Share your dilemmas and get honest opinions from other Mumsnetters.

To think 17 and 43 is wrong?

440 replies

Beyinbonnet · 23/07/2016 10:37

So a relation has started seeing a 17 year old (16 when started) they are now engaged, living together and she's pregnant!!! AIBU to think this is wrong?! All in the space of 7 month?!

I'm sorry but this just unsettles me!! I know it's not really my business but it's really got to me! Fair enough be seeing each other but FML!!!

OP posts:
WannaBe · 28/07/2016 15:56

The difference is that at sixteen with a sixteen year old BF she is likely to still have a peer group of friends who, while they might not be able to persuade her directly, would likely not be overjoyed for her at wanting to have a baby. And similarly he would have a group of friends who would probably be even harsher about it.

Whereas at sixteen with a 42 year old there isn't likely to be a group of friends in the equation any more. Because her life will be that much different. Not many sixteen year olds want to hang about with 42 year olds, so it's likely most of her friends will have already distanced themselves, in which case she will be isolated already.

Bambambini · 28/07/2016 16:32

I can just imagine my 14 yr old son in 2 or 3 yrs hooking up with a mid 40's woman and having a child -well, no i can't really. You sound ridiculous Lweji.

Lweji · 28/07/2016 16:37

WannaBe

What a lot of conjecture.

The 16/17 year old is already pregnant. She was convinced by her boyfriend (whatever the age).
What do you know about her peers or who are part of her circle?
And what about peer pressure? For what? For an abortion? Hmm
How many teenage peer groups are that critical of each other having children? Realistically?

I know who sounds ridiculous.

EnthusiasmDisturbed · 28/07/2016 17:02

Where did I say I think it would be that it is better that she was with a feckless 17 year old who convinced her to have a baby Hmm

But with someone her own age or of similar age the power balance is not automatically there she will have more autonomy in the relationship but no doubt you shall argue that is not necessarily the case

I find it odd how you are twisting the argument constantly you may not see it personally as an issue most do because the age difference her being so young him so much older and having lived life as an adult his experiences will be vastly different

HandsomeGroomGiveHerRoom · 28/07/2016 17:18

It's not my main objection, but this man is robbing her of the opportunities and of a youth that he's already had.

That's pretty shit in itself.

Bambambini · 28/07/2016 17:41

"How many teenage peer groups are that critical of each other having children? Realistically? "

Seriously? Loads i'd say, unless you think most teens just want to have kids as young as they can and they see it as aspirational and normal. Would explain your weird viewpoints.

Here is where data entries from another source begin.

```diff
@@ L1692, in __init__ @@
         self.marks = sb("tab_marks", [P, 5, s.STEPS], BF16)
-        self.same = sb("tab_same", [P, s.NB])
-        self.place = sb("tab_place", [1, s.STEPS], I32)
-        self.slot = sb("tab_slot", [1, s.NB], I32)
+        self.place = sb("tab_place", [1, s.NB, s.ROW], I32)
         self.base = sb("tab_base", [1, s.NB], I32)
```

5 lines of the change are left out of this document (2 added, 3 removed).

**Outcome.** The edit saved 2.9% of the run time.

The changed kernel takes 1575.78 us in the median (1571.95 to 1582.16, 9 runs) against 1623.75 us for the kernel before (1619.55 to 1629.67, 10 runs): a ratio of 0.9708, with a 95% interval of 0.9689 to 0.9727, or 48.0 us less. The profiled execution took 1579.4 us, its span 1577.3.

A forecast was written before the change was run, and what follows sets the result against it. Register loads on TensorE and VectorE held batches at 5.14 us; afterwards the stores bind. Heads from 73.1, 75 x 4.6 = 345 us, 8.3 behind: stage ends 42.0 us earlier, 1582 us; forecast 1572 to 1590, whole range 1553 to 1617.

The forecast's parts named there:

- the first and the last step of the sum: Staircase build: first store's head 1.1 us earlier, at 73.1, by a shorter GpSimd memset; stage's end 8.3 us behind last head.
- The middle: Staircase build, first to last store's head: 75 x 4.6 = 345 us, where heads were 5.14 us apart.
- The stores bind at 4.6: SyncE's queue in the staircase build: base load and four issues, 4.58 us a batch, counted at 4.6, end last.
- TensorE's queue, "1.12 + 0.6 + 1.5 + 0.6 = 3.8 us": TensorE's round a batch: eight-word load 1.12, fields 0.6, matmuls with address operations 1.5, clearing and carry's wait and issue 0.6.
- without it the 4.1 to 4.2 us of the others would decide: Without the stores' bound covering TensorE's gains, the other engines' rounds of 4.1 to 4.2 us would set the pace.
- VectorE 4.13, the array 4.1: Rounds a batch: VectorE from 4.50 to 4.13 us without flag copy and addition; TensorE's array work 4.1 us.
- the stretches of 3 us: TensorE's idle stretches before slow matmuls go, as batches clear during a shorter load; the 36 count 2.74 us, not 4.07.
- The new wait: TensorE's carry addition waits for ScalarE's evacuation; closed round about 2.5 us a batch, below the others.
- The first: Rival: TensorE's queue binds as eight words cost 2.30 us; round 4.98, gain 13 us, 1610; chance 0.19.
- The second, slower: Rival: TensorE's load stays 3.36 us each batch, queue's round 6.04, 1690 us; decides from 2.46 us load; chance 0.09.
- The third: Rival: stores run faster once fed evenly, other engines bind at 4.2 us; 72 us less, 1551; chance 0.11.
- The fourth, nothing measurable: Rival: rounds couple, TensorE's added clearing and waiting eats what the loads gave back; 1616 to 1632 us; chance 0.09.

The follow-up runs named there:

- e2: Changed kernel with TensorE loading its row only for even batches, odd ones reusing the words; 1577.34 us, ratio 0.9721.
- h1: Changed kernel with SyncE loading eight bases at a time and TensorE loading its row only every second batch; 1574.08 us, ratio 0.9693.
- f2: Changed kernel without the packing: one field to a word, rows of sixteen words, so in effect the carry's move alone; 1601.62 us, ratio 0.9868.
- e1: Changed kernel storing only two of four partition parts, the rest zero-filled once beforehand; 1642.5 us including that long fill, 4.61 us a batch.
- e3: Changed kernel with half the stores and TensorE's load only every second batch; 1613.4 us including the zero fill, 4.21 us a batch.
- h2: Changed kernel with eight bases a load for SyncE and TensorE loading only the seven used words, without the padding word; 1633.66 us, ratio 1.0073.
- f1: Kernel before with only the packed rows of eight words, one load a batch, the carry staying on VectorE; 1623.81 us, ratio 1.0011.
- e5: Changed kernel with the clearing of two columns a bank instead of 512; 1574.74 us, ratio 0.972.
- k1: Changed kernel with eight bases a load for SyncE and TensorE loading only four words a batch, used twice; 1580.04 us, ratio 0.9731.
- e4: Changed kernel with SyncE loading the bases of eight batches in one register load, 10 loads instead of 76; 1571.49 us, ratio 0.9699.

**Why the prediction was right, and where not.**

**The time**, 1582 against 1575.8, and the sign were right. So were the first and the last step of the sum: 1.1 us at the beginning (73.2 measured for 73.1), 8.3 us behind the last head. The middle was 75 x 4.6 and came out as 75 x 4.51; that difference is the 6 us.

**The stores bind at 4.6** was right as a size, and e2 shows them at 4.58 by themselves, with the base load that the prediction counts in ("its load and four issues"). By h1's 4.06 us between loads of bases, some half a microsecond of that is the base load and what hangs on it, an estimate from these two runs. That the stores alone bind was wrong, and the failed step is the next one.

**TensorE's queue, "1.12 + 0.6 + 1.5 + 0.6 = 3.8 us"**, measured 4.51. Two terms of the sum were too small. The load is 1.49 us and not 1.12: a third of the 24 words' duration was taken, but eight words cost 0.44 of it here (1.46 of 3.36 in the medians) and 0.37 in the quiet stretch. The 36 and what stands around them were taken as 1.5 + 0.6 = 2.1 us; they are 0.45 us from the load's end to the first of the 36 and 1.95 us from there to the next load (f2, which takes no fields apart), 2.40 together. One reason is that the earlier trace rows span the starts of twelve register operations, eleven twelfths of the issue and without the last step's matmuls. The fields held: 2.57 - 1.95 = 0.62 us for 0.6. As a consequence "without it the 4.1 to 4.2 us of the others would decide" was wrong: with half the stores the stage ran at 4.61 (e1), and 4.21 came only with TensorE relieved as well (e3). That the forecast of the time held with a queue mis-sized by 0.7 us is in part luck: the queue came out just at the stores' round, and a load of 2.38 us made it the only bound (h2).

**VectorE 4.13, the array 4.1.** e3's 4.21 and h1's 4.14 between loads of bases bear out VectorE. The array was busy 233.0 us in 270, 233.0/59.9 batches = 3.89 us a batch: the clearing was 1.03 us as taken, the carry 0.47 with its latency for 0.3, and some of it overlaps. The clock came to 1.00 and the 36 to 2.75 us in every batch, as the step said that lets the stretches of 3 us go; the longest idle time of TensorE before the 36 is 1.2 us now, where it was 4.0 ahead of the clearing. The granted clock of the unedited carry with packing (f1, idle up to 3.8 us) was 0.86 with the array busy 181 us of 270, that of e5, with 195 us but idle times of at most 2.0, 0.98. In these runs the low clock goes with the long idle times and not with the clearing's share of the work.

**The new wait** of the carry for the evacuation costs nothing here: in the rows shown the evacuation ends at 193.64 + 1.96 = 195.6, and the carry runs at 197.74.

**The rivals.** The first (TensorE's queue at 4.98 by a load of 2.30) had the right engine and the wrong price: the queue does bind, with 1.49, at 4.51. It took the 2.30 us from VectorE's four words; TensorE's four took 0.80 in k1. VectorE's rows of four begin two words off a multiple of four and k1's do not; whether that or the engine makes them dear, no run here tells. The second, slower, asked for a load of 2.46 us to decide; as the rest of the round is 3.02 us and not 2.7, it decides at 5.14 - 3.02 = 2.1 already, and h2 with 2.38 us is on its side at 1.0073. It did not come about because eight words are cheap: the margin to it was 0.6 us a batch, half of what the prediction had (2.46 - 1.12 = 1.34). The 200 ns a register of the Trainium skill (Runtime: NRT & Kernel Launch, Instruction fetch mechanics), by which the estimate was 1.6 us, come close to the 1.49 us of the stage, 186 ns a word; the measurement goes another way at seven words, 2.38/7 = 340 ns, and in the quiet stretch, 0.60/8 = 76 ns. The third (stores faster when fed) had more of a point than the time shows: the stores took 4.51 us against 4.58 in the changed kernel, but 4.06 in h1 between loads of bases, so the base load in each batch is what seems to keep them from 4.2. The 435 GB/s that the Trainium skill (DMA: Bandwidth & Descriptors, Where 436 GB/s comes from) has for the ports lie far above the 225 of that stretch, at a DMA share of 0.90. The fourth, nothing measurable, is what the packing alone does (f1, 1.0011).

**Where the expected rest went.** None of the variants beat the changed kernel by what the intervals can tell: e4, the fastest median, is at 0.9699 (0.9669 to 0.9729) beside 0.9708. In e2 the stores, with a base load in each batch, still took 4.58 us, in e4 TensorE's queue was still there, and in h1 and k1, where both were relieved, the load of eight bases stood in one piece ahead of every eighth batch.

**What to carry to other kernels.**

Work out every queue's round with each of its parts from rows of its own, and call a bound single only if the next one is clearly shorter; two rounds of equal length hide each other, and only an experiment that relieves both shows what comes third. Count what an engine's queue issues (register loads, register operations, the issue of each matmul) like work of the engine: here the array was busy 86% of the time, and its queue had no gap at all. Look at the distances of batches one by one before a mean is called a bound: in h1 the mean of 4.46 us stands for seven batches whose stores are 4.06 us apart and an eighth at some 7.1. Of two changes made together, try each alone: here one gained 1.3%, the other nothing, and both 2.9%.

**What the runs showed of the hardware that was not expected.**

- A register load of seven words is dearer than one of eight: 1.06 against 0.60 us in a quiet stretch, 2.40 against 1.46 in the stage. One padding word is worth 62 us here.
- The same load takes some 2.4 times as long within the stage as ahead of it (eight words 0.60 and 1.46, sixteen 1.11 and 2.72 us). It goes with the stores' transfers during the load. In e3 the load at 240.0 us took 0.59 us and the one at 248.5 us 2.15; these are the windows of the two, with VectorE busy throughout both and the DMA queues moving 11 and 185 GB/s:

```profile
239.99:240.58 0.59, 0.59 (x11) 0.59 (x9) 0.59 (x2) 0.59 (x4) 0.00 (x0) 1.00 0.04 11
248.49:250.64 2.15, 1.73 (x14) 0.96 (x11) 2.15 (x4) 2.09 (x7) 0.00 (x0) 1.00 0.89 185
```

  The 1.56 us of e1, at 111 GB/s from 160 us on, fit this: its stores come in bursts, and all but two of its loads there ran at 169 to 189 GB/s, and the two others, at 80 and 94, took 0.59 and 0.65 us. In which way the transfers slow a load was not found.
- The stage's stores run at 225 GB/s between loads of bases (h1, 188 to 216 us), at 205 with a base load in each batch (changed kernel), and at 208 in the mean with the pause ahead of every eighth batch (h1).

Anmi0802 · 28/07/2016 18:03

Getting pregnant at 17 is too young ( no matter who the dad is). But I think you are talking like she is an innocent girl while he is a horrible old man. She knows what she is doing, and maybe it was her idea to have a child, because women know how NOT to have a baby if they want. Let them be happy if that's what they want, what can't we just be happy for other people's happines ( if thats what they want ) and stop judging them,

Lweji · 28/07/2016 18:52

Where did I say I think it would be that it is better that she was with a feckless 17 year old who convinced her to have a baby

But with someone her own age or of similar age the power balance is not automatically there she will have more autonomy in the relationship but no doubt you shall argue that is not necessarily the case

Well, you are saying, clearly, and if you imply that the whole problem is that he's older. Having a baby with a younger man would thus be fine.
How do you KNOW what the power balance in this relationship is? Why is it automatically different with an older person? Power balance depends on many things. One can be age, but it's one of many.
A younger man can easily have much more control (particularly if he manipulates the friendship group) than an older man outside that group.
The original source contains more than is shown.